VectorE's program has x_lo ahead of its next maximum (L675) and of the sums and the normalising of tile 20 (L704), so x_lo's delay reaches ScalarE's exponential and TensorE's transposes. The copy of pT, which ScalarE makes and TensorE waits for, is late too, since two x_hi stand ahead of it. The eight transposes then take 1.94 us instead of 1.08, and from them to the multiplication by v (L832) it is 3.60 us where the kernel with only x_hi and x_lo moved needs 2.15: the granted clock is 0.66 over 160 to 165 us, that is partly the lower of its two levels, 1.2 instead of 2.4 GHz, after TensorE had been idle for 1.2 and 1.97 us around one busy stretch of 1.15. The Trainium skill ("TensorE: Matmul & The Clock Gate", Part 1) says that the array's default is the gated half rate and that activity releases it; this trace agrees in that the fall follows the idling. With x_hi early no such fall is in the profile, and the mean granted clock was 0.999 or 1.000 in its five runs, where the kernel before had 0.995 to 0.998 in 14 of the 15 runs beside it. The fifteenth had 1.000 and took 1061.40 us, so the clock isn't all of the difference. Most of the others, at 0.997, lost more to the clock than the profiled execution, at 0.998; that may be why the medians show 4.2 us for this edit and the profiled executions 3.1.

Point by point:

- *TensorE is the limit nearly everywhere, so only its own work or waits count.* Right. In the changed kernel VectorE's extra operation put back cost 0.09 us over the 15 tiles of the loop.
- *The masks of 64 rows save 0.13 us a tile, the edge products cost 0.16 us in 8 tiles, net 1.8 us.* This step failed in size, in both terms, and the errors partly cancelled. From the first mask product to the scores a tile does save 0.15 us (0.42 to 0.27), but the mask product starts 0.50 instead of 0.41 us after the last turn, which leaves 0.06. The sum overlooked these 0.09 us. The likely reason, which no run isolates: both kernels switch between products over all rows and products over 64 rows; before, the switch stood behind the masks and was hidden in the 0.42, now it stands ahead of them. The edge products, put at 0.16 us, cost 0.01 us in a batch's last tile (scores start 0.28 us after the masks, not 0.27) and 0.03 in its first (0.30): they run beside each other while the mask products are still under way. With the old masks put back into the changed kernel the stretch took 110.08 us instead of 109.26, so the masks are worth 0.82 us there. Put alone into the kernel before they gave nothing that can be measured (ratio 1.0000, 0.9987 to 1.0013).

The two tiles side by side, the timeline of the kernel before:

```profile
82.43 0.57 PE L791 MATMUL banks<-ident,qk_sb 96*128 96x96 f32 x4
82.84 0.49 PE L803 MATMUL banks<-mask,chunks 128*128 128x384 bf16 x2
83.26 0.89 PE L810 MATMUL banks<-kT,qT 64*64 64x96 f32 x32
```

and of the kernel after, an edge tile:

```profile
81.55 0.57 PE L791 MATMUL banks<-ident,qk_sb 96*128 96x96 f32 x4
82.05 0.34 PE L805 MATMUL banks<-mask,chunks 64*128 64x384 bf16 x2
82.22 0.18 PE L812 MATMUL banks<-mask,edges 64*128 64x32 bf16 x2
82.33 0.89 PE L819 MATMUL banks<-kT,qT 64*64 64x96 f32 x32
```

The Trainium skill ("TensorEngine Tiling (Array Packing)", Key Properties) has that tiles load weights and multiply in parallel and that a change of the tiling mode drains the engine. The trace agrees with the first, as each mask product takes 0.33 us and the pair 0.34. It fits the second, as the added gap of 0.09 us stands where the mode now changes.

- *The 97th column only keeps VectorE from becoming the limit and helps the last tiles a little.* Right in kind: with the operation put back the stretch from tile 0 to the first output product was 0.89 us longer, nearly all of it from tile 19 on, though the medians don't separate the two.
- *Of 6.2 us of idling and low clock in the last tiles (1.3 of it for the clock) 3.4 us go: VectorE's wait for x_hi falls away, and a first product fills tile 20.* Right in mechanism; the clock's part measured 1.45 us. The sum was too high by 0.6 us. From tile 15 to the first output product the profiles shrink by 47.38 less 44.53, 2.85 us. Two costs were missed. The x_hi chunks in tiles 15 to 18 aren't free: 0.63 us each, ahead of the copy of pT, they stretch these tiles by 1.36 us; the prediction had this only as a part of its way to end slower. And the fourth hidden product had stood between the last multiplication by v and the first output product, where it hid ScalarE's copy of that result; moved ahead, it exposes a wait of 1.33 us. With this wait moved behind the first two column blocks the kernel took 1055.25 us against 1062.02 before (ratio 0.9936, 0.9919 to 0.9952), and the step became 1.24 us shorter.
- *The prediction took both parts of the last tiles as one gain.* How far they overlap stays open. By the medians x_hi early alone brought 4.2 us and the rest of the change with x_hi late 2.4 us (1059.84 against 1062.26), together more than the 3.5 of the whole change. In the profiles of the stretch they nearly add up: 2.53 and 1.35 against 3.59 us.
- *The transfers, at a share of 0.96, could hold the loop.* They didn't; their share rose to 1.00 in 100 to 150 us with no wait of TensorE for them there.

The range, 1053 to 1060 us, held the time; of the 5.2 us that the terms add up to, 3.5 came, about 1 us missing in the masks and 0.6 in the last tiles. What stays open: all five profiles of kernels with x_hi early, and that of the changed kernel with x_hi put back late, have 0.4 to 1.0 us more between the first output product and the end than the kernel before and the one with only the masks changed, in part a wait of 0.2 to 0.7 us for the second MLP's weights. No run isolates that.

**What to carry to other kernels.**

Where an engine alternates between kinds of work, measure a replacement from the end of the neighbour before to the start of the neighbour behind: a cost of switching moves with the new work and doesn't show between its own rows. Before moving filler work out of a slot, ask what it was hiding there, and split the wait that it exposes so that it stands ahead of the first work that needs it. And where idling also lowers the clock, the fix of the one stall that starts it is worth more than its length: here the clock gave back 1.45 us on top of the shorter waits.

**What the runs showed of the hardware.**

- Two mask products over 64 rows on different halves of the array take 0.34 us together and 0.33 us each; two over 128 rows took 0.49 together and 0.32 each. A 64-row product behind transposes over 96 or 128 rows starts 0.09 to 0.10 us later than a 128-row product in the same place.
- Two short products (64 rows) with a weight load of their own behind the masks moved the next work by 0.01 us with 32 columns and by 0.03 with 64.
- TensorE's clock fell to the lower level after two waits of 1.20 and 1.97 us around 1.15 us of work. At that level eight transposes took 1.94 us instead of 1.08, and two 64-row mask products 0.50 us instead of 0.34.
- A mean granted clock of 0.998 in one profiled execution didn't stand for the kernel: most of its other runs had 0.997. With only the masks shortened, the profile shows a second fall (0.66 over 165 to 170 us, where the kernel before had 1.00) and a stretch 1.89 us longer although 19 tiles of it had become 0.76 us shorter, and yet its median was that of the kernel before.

• _Exercise instructions_:
Reproduce all the records. Keep them exact, please.

• _Answer section_:
VectorE's program has x_lo ahead of its next maximum (L675) and of the sums and the normalising of tile 20 (L704), so x_lo's delay reaches ScalarE's exponential and TensorE's transposes. The copy of pT, which ScalarE makes and TensorE waits for, is late too, since two x_hi stand ahead of it. The eight transposes then take 1.94 us instead of 1.08, and from them to the multiplication by v (L832) it is 3.60 us where the kernel with only x_hi and x_lo moved needs 2.15: the granted clock is 0.66 over 160 to 165 us, that is partly the lower of its two levels, 1.2 instead of 2.4 GHz, after TensorE had been idle for 1.2 and 1.97 us around one busy stretch of 1.15. The Trainium skill ("TensorE: Matmul & The Clock Gate", Part 1) says that the array's default is the gated half rate and that activity releases it; this trace agrees in that the fall follows the idling. With x_hi early no such fall is in the profile, and the mean granted clock was 0.999 or 1.000 in its five runs, where the kernel before had 0.995 to 0.998 in 14 of the 15 runs beside it. The fifteenth had 1.000 and took 1061.40 us, so the clock isn't all of the difference. Most of the others, at 0.997, lost more to the clock than the profiled execution, at 0.998; that may be why the medians show 4.2 us for this edit and the profiled executions 3.1.

Point by point:

- *TensorE is the limit nearly everywhere, so only its own work or waits count.* Right. In the changed kernel VectorE's extra operation put back cost 0.09 us over the 15 tiles of the loop.
- *The masks of 64 rows save 0.13 us a tile, the edge products cost 0.16 us in 8 tiles, net 1.8 us.* This step failed in size, in both terms, and the errors partly cancelled. From the first mask product to the scores a tile does save 0.15 us (0.42 to 0.27), but the mask product starts 0.50 instead of 0.41 us after the last turn, which leaves 0.06. The sum overlooked these 0.09 us. The likely reason, which no run isolates: both kernels switch between products over all rows and products over 64 rows; before, the switch stood behind the masks and was hidden in the 0.42, now it stands ahead of them. The edge products, put at 0.16 us, cost 0.01 us in a batch's last tile (scores start 0.28 us after the masks, not 0.27) and 0.03 in its first (0.30): they run beside each other while the mask products are still under way. With the old masks put back into the changed kernel the stretch took 110.08 us instead of 109.26, so the masks are worth 0.82 us there. Put alone into the kernel before they gave nothing that can be measured (ratio 1.0000, 0.9987 to 1.0013).

The two tiles side by side, the timeline of the kernel before:

```profile
82.43 0.57 PE L791 MATMUL banks<-ident,qk_sb 96*128 96x96 f32 x4
82.84 0.49 PE L803 MATMUL banks<-mask,chunks 128*128 128x384 bf16 x2
83.26 0.89 PE L810 MATMUL banks<-kT,qT 64*64 64x96 f32 x32
```

and of the kernel after, an edge tile:

```profile
81.55 0.57 PE L791 MATMUL banks<-ident,qk_sb 96*128 96x96 f32 x4
82.05 0.34 PE L805 MATMUL banks<-mask,chunks 64*128 64x384 bf16 x2
82.22 0.18 PE L812 MATMUL banks<-mask,edges 64*128 64x32 bf16 x2
82.33 0.89 PE L819 MATMUL banks<-kT,qT 64*64 64x96 f32 x32
```

The Trainium skill ("TensorEngine Tiling (Array Packing)", Key Properties) has that tiles load weights and multiply in parallel and that a change of the tiling mode drains the engine. The trace agrees with the first, as each mask product takes 0.33 us and the pair 0.34. It fits the second, as the added gap of 0.09 us stands where the mode now changes.

- *The 97th column only keeps VectorE from becoming the limit and helps the last tiles a little.* Right in kind: with the operation put back the stretch from tile 0 to the first output product was 0.89 us longer, nearly all of it from tile 19 on, though the medians don't separate the two.
- *Of 6.2 us of idling and low clock in the last tiles (1.3 of it for the clock) 3.4 us go: VectorE's wait for x_hi falls away, and a first product fills tile 20.* Right in mechanism; the clock's part measured 1.45 us. The sum was too high by 0.6 us. From tile 15 to the first output product the profiles shrink by 47.38 less 44.53, 2.85 us. Two costs were missed. The x_hi chunks in tiles 15 to 18 aren't free: 0.63 us each, ahead of the copy of pT, they stretch these tiles by 1.36 us; the prediction had this only as a part of its way to end slower. And the fourth hidden product had stood between the last multiplication by v and the first output product, where it hid ScalarE's copy of that result; moved ahead, it exposes a wait of 1.33 us. With this wait moved behind the first two column blocks the kernel took 1055.25 us against 1062.02 before (ratio 0.9936, 0.9919 to 0.9952), and the step became 1.24 us shorter.
- *The prediction took both parts of the last tiles as one gain.* How far they overlap stays open. By the medians x_hi early alone brought 4.2 us and the rest of the change with x_hi late 2.4 us (1059.84 against 1062.26), together more than the 3.5 of the whole change. In the profiles of the stretch they nearly add up: 2.53 and 1.35 against 3.59 us.
- *The transfers, at a share of 0.96, could hold the loop.* They didn't; their share rose to 1.00 in 100 to 150 us with no wait of TensorE for them there.

The range, 1053 to 1060 us, held the time; of the 5.2 us that the terms add up to, 3.5 came, about 1 us missing in the masks and 0.6 in the last tiles. What stays open: all five profiles of kernels with x_hi early, and that of the changed kernel with x_hi put back late, have 0.4 to 1.0 us more between the first output product and the end than the kernel before and the one with only the masks changed, in part a wait of 0.2 to 0.7 us for the second MLP's weights. No run isolates that.

**What to carry to other kernels.**

Where an engine alternates between kinds of work, measure a replacement from the end of the neighbour before to the start of the neighbour behind: a cost of switching moves with the new work and doesn't show between its own rows. Before moving filler work out of a slot, ask what it was hiding there, and split the wait that it exposes so that it stands ahead of the first work that needs it. And where idling also lowers the clock, the fix of the one stall that starts it is worth more than its length: here the clock gave back 1.45 us on top of the shorter waits.

**What the runs showed of the hardware.**

- Two mask products over 64 rows on different halves of the array take 0.34 us together and 0.33 us each; two over 128 rows took 0.49 together and 0.32 each. A 64-row product behind transposes over 96 or 128 rows starts 0.09 to 0.10 us later than a 128-row product in the same place.
- Two short products (64 rows) with a weight load of their own behind the masks moved the next work by 0.01 us with 32 columns and by 0.03 with 64.
- TensorE's clock fell to the lower level after two waits of 1.20 and 1.97 us around 1.15 us of work. At that level eight transposes took 1.94 us instead of 1.08, and two 64-row mask products 0.50 us instead of 0.34.
- A mean granted clock of 0.998 in one profiled execution didn't stand for the kernel: most of its other runs had 0.997. With only the masks shortened, the profile shows a second fall (0.66 over 165 to 170 us, where the kernel before had 1.00) and a stretch 1.89 us longer although 19 tiles of it had become 0.76 us shorter, and yet its median was that of the kernel before.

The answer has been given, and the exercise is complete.